Как-то летом, подойдя к калитке, я увидела пару[96] – мужчину и женщину. Мужчина сказал, что они смотрят на эту дачу, где живет замечательный поэт. Жена его Зоя Афанасьевна Масленикова – скульпторша, и она хотела бы лепить Бориса Леонидовича. Надо сказать, что Боря всегда отказывался позировать художникам и скульпторам. Но З. А. обещала сделать быстро и работать частично по фотографиям и попросила меня поговорить с Борей. Я пришла к нему и сказала, что это очень приятная пара, они знают его стихи и очень просят его попозировать. Он согласился и назначил прийти через два дня. Дал он согласие, наверное, потому, что мы были одни и его тронуло, что в такое время нашлись люди, для которых он не был пугалом. Раз в неделю Боря позировал на веранде. Во время сеанса он очень много разговаривал, и было с кем отвести душу. Как он говорил, З. А. очень умная и интересная собеседница.

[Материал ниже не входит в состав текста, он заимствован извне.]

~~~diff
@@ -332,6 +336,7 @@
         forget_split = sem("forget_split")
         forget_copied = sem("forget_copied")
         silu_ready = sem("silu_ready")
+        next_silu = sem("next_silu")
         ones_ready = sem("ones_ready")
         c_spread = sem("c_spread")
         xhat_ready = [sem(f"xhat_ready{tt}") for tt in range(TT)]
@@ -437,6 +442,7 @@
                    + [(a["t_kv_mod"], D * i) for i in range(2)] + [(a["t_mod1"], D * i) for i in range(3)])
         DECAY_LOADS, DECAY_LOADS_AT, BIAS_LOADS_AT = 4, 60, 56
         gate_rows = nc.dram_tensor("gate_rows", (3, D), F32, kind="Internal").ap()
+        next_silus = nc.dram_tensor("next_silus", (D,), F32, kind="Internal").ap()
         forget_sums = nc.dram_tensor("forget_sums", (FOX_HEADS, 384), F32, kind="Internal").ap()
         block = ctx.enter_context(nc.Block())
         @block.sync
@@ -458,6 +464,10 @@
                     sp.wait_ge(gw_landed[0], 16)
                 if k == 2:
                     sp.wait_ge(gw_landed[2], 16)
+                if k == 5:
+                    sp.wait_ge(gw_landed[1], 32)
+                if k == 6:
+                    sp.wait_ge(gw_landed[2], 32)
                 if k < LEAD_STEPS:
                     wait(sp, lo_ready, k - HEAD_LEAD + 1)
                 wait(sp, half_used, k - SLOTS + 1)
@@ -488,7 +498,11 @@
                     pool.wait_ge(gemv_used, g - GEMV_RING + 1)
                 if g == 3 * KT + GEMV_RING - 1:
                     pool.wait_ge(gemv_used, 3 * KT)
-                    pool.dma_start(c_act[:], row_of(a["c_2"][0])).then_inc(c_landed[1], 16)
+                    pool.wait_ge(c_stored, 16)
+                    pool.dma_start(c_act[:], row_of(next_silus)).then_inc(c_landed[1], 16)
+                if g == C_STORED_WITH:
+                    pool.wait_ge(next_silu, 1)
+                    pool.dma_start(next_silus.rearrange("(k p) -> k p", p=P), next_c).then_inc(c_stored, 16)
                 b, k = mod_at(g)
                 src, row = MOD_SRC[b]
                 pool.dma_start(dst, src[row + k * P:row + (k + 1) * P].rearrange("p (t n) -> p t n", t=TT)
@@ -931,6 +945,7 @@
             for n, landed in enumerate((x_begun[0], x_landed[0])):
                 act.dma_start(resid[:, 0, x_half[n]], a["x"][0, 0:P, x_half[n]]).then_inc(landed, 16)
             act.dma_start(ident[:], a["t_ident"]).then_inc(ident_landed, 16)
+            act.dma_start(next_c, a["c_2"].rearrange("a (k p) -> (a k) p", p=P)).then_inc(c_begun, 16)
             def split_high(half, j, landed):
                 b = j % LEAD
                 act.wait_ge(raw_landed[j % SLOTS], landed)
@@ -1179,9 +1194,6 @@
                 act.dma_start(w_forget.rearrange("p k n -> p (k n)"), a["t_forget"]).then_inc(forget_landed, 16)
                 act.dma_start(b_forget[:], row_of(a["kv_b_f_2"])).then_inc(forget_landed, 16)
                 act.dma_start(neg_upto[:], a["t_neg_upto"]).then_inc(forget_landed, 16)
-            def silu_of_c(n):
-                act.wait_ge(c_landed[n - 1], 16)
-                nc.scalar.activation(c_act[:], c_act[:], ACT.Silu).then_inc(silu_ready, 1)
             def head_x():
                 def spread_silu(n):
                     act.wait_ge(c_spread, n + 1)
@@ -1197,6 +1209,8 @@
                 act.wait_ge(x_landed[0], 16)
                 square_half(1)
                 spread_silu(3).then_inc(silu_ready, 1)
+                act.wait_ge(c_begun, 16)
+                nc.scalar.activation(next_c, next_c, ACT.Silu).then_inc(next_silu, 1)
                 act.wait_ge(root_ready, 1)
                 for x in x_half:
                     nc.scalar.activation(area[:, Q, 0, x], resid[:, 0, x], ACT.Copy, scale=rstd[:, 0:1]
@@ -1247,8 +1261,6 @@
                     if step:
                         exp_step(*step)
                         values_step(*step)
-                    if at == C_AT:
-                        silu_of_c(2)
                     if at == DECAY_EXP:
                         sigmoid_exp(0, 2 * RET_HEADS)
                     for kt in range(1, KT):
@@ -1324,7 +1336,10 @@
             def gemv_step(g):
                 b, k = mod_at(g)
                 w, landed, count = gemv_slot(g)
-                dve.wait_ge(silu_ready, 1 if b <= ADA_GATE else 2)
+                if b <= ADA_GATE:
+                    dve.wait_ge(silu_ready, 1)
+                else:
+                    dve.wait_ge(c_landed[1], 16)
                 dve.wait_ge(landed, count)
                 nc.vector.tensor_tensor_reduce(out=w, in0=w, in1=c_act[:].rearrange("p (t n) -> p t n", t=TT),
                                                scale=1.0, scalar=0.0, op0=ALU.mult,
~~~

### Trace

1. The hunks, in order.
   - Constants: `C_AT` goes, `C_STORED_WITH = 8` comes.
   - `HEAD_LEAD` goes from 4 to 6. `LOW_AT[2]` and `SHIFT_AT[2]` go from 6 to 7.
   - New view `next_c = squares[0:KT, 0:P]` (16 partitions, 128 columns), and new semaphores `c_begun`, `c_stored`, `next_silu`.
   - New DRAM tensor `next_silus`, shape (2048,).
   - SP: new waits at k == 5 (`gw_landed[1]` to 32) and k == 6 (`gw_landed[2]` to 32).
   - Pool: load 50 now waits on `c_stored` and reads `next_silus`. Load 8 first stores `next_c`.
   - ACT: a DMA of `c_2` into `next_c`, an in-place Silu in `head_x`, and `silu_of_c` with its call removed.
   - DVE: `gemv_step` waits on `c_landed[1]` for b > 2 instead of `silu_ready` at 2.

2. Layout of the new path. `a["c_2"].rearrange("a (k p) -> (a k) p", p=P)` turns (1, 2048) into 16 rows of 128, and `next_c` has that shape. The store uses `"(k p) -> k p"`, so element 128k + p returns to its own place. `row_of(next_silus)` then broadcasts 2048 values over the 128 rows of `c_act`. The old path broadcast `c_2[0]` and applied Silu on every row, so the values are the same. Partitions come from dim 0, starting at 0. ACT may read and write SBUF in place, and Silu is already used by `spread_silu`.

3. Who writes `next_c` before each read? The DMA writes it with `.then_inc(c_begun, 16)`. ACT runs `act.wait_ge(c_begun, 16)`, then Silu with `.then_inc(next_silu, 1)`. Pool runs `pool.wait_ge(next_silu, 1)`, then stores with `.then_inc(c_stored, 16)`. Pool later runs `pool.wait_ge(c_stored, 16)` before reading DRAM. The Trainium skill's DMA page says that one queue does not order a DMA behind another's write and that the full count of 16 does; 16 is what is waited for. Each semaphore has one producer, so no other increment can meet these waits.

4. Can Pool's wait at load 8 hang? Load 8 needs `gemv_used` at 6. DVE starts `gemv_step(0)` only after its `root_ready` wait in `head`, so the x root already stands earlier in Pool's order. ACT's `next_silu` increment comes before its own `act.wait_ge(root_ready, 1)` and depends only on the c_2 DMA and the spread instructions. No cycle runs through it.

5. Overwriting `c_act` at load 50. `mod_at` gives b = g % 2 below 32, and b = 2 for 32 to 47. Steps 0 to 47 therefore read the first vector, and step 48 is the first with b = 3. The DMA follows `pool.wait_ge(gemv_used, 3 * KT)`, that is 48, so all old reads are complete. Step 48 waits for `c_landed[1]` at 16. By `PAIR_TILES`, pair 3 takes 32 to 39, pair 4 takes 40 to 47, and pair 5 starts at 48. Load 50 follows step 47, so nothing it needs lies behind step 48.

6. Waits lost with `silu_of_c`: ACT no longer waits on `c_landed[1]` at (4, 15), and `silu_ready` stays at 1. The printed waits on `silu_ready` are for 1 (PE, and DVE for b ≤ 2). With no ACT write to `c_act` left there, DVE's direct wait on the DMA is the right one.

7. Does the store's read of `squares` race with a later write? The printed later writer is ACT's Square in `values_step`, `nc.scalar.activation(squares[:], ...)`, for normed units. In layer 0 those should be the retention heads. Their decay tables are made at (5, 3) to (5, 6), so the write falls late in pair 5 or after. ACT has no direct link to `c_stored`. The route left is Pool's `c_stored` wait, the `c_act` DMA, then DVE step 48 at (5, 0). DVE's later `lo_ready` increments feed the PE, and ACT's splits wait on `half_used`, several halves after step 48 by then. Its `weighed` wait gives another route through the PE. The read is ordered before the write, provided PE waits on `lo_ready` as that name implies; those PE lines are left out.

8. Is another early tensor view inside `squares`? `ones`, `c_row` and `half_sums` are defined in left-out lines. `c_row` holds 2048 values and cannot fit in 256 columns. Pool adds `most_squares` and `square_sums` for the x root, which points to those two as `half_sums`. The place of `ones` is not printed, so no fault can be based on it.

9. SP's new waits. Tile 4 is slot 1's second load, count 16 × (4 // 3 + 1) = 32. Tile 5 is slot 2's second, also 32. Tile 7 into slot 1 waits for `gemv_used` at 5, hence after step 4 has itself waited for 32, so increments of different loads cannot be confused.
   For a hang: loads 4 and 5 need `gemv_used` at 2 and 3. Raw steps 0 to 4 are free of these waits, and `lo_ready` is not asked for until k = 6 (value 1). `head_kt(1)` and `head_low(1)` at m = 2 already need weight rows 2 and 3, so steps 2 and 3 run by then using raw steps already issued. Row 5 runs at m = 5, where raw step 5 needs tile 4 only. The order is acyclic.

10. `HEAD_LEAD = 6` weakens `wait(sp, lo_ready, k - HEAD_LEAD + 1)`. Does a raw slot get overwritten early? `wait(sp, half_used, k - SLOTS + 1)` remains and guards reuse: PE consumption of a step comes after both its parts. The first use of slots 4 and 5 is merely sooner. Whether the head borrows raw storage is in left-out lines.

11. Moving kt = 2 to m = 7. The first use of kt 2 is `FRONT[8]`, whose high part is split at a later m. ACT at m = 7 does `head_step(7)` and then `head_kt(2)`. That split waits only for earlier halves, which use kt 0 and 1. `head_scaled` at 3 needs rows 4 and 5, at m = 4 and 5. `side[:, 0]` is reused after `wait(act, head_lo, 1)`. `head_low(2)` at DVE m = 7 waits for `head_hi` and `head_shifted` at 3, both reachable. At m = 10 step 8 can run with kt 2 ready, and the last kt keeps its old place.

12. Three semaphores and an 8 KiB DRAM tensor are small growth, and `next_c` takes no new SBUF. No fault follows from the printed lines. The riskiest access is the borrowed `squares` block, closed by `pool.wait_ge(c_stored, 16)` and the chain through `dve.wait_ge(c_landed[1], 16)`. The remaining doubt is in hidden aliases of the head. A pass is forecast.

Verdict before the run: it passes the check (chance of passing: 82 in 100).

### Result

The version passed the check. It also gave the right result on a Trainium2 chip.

Двадцать четвертого октября, в Зинаидин день, у нас бывало шумно и наезжало много гостей. Незадолго до этого к нам приехала гостить Н.А. Табидзе. Я отправилась с ней в город за покупками к именинам. Когда мы вышли из машины в Москве, к нам подошел один знакомый Нины Александровны. Оказалось, он слышал по радио о присуждении Пастернаку Нобелевской премии. И. А. очень обрадовалась, а меня это известие ошеломило. Я была взволнована, предвидя большую неприятность для нас. Приехав в Переделкино, мы тотчас же рассказали об этом Боре, он обрадовался и тут же спросил, почему я такая печальная. Я рассказала ему о своих опасениях и о том, что, по-моему, присуждение Нобелевской премии вызовет большой скандал в нашей стране.
В эту же ночь, с двадцать третьего на двадцать четвертое, когда я уже была в постели, пришли Ивановы поздравить нас с Нобелевской премией. Я даже не встала, и когда они стояли на пороге моей спальни, я им сказала, что не предвижу ничего хорошего и все будет очень страшно. Они меня успокаивали, говорили, что я не понимаю этой чести, и даже если здесь будут неприятности, то все равно – это все заслуженно. Какое-то предчувствие говорило мне, что это будет его концом. Разве они понимали, как я хотела, чтобы Боря подольше жил, побольше работал, и как дорога мне его жизнь! Всем своим существом я поняла, что теперь заварится каша и вокруг этого дела начнется холодная война, тут будут бить его, а на Западе этим пользоваться в своих интересах.
Двадцать четвертого утром, в ожидании гостей по случаю именин, я занялась пирогами. Вошел Федин и зло ухмыльнулся, покосясь на мои пироги. Он отлично знал про Зинаидин день, бывая ежегодно в числе гостей. Но тут он, видно, забыл про именины и решил, что праздноваться будет премия. Он сухо со мной поздоровался, забыв меня поздравить с именинами и с премией, чем очень удивил меня, так как это был человек почти европейски воспитанный.
Он прошел к Боре в кабинет, и там состоялось короткое, но шумное объяснение. Не зная о содержании беседы, я не удержалась и, когда он уходил, спросила его, что же он не поздравил нас с премией, разве он не знает о ней? «Знаю, – ответил он, – положение ужасное!» «Для Союза писателей? – спросила я. – Да, я понимаю, для Союза все вышло неудобно».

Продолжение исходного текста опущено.